(Records for this exercise Opens)
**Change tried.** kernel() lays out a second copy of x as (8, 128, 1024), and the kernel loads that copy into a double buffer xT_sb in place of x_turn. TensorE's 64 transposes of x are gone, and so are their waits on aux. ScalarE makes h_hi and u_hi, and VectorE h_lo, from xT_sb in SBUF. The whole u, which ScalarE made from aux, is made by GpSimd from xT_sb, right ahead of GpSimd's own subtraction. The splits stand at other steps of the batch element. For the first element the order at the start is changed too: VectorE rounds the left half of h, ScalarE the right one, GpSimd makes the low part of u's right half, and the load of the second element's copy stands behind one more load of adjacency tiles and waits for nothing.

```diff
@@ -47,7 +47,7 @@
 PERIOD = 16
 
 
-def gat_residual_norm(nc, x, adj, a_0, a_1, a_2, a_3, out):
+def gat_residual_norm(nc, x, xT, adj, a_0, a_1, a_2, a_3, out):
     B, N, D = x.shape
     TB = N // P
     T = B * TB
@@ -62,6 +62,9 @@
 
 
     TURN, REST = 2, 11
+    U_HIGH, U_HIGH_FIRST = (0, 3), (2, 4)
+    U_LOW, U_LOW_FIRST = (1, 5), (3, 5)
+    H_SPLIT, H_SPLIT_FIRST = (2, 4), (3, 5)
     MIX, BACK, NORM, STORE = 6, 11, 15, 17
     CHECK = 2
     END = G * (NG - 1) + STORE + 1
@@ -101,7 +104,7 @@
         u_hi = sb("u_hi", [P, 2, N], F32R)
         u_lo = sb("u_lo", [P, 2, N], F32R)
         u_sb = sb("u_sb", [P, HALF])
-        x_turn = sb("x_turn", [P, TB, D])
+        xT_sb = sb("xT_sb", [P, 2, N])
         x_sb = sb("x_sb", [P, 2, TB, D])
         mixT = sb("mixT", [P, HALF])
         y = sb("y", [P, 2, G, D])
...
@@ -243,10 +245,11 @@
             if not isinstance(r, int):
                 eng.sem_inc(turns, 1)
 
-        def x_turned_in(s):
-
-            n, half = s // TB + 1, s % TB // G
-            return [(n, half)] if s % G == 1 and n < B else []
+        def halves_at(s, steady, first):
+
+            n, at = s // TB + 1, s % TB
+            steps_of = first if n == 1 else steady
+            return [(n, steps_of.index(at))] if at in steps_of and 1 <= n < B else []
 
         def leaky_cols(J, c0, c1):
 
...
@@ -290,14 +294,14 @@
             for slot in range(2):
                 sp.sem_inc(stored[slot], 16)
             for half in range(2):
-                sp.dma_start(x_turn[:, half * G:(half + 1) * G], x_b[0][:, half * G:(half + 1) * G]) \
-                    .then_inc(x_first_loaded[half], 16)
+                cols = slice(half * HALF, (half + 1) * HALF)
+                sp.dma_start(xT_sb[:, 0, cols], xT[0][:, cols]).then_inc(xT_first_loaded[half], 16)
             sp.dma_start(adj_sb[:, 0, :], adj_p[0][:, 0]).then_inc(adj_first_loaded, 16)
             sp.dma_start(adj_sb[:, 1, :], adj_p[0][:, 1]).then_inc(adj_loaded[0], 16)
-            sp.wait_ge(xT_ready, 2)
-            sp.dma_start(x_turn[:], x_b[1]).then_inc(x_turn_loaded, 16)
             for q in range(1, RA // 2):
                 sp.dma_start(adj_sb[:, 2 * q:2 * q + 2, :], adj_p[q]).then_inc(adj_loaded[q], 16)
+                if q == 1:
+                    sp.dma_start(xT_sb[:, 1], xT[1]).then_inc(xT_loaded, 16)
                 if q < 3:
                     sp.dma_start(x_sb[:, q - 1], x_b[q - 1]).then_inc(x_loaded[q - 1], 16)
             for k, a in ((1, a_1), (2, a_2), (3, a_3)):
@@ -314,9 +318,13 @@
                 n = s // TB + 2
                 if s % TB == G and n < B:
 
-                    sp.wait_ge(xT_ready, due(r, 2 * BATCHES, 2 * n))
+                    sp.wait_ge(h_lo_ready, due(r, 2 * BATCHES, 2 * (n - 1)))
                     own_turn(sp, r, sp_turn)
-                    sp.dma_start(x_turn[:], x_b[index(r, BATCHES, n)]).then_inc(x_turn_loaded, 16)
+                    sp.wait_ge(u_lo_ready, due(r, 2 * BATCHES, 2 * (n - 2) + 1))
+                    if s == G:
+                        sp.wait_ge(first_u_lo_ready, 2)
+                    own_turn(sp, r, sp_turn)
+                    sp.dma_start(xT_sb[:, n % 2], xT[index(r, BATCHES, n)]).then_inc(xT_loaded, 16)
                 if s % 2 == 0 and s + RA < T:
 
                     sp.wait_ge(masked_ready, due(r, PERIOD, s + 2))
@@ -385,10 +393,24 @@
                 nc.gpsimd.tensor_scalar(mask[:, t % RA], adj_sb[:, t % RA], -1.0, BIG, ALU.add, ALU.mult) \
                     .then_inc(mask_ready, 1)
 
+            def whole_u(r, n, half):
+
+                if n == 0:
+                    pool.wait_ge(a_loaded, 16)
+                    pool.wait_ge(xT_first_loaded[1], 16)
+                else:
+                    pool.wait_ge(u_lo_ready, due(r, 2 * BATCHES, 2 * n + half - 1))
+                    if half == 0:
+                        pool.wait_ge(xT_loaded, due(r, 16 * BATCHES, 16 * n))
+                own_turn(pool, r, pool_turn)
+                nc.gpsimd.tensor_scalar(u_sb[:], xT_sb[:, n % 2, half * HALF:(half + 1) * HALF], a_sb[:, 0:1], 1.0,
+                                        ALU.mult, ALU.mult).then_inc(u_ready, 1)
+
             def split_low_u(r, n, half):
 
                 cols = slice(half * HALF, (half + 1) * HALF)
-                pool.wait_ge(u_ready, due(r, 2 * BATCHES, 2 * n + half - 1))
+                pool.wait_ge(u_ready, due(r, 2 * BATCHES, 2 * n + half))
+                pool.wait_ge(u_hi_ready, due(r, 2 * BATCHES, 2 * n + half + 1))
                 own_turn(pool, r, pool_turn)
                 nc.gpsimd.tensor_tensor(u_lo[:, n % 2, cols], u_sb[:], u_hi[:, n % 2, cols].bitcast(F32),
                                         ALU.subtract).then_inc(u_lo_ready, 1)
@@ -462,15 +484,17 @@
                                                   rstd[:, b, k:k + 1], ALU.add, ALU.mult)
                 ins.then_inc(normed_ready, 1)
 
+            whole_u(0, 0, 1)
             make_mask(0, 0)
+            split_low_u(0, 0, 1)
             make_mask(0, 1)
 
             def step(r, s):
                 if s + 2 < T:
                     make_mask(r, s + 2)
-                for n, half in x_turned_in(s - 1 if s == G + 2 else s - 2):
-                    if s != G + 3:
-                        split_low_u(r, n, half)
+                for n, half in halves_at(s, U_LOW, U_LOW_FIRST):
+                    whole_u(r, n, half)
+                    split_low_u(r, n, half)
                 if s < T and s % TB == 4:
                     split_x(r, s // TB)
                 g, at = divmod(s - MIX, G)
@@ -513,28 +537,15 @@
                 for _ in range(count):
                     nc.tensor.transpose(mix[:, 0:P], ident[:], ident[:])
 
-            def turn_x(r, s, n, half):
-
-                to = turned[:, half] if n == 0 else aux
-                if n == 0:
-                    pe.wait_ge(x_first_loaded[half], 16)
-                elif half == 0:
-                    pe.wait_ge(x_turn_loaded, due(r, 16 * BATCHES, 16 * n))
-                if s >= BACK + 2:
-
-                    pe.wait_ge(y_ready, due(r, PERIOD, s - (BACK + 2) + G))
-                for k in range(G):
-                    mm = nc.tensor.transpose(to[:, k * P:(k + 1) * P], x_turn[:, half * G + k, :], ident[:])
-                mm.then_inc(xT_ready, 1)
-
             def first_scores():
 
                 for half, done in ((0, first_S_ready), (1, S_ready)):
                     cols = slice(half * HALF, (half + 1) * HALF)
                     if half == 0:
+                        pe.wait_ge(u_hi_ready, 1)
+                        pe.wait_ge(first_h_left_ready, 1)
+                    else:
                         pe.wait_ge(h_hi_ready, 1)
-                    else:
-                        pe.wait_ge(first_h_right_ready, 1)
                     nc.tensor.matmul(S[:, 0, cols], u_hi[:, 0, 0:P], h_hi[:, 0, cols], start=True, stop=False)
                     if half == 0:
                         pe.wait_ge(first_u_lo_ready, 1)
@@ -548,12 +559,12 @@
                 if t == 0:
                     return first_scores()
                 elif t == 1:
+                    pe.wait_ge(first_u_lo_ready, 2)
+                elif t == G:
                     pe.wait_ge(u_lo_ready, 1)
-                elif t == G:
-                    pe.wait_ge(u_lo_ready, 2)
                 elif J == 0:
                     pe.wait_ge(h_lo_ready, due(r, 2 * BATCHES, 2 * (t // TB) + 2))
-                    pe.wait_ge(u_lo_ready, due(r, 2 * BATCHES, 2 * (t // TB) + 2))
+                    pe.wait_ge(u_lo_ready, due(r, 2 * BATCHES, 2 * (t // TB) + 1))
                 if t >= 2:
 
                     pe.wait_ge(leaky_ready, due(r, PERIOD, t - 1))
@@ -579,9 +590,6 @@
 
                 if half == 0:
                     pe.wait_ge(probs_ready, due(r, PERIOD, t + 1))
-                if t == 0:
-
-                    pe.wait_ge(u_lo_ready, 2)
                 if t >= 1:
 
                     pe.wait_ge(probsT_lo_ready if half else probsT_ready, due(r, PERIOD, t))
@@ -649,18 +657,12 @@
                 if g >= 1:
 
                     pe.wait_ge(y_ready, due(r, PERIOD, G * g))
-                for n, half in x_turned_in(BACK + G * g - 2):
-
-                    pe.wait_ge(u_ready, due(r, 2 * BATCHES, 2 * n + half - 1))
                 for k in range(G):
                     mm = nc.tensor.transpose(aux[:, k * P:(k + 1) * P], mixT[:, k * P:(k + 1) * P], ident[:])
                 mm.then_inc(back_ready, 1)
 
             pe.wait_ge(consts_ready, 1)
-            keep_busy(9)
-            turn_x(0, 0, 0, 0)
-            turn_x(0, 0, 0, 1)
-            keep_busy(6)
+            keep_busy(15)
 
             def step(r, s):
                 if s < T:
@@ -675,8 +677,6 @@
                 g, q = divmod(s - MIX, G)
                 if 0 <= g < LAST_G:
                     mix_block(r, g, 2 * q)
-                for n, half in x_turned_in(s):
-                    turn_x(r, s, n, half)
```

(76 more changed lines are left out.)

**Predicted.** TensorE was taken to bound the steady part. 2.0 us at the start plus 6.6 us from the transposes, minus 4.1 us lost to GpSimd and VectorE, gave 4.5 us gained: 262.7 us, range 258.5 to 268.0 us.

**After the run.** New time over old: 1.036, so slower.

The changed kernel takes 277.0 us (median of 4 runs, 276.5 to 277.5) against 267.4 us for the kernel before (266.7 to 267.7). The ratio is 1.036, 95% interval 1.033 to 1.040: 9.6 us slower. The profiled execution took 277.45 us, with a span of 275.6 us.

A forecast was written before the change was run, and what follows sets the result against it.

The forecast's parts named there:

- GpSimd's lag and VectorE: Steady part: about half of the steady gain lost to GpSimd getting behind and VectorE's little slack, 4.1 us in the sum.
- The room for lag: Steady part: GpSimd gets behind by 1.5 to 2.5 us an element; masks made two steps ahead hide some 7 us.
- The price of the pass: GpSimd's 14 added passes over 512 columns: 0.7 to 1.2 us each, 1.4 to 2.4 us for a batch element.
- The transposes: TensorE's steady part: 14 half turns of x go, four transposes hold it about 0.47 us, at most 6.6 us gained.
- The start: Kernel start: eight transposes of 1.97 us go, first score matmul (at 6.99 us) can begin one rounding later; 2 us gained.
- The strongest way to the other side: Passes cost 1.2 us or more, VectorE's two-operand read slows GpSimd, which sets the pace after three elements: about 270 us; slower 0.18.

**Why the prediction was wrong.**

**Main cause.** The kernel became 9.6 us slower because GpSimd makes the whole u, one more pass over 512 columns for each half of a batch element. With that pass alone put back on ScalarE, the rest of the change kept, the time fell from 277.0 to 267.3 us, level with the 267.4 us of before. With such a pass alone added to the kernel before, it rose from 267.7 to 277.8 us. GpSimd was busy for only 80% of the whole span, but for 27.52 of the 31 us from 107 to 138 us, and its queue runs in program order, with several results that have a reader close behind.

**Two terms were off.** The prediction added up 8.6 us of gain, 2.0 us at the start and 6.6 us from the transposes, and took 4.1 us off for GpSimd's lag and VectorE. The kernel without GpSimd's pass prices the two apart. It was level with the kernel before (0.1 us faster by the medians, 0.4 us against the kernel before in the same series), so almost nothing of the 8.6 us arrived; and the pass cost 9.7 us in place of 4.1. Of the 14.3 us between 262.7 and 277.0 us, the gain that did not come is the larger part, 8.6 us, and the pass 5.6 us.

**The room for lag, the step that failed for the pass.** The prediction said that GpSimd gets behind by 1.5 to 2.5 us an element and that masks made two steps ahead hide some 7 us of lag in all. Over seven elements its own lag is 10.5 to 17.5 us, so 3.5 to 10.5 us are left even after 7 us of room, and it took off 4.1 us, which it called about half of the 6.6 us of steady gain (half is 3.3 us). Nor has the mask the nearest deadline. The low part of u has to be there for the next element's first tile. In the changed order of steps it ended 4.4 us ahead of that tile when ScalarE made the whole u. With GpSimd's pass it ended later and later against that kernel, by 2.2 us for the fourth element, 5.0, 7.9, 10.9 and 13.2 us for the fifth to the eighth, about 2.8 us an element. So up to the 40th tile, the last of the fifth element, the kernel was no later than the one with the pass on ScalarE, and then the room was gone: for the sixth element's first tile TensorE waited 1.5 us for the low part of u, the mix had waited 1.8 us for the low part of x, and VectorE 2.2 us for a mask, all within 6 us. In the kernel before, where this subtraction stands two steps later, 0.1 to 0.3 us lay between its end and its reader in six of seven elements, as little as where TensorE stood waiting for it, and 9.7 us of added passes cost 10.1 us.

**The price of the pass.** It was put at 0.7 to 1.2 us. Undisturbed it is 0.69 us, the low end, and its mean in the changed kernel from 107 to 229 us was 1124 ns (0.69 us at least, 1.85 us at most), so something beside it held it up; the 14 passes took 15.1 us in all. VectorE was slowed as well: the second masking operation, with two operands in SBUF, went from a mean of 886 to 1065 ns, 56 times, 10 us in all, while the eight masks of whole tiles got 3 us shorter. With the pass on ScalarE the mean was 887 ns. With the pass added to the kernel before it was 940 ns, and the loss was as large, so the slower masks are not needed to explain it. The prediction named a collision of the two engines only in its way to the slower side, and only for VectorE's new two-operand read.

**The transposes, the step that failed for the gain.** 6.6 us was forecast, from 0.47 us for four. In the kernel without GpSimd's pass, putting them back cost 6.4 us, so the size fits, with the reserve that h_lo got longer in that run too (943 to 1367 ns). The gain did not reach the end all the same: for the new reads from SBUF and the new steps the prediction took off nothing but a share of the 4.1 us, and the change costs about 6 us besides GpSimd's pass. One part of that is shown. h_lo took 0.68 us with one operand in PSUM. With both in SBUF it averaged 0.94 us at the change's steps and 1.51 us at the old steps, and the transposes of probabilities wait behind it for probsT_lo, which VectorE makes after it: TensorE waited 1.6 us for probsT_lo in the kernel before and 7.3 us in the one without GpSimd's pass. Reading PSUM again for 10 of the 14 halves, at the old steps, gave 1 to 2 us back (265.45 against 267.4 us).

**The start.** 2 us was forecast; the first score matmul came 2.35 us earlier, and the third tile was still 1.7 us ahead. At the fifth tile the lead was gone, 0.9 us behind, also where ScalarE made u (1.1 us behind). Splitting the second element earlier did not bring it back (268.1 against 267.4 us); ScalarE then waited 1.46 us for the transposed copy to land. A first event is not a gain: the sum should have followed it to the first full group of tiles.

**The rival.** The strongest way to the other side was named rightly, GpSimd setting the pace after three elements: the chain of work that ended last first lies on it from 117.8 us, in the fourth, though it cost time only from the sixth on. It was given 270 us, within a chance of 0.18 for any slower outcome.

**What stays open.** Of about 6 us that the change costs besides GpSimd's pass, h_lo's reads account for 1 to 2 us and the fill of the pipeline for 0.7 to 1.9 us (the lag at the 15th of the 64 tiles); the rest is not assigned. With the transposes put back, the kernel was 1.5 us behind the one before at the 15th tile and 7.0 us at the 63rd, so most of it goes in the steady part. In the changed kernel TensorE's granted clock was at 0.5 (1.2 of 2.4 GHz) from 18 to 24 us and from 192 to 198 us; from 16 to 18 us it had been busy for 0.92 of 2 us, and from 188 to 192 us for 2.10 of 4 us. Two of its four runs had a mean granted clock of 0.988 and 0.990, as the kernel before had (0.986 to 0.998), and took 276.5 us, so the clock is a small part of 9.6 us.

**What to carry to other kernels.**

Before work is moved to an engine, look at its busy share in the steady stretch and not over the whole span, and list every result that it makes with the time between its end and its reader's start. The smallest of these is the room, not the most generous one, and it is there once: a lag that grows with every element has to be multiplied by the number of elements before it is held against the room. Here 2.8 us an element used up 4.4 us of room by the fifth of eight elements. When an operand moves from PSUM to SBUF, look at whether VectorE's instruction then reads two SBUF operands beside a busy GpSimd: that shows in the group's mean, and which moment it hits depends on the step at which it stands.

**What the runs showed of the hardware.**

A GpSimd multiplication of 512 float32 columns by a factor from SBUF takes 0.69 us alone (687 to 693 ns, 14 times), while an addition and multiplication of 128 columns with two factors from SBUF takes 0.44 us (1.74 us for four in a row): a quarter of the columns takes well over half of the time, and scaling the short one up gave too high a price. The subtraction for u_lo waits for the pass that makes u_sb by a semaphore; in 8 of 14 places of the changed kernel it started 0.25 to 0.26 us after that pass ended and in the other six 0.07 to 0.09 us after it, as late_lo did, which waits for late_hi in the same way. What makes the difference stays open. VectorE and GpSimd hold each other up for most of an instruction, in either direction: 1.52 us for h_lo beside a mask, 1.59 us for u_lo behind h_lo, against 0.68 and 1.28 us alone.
(Records for this exercise Closes)
What the exercise asks:
Would you copy every line of the entries in which "strongest" appears?

Completed exercise:
- The strongest way to the other side: Passes cost 1.2 us or more, VectorE's two-operand read slows GpSimd, which sets the pace after three elements: about 270 us; slower 0.18.
**The rival.** The strongest way to the other side was named rightly, GpSimd setting the pace after three elements: the chain of work that ended last first lies on it from 117.8 us, in the fourth, though it cost time only from the sixth on. It was given 270 us, within a chance of 0.18 for any slower outcome.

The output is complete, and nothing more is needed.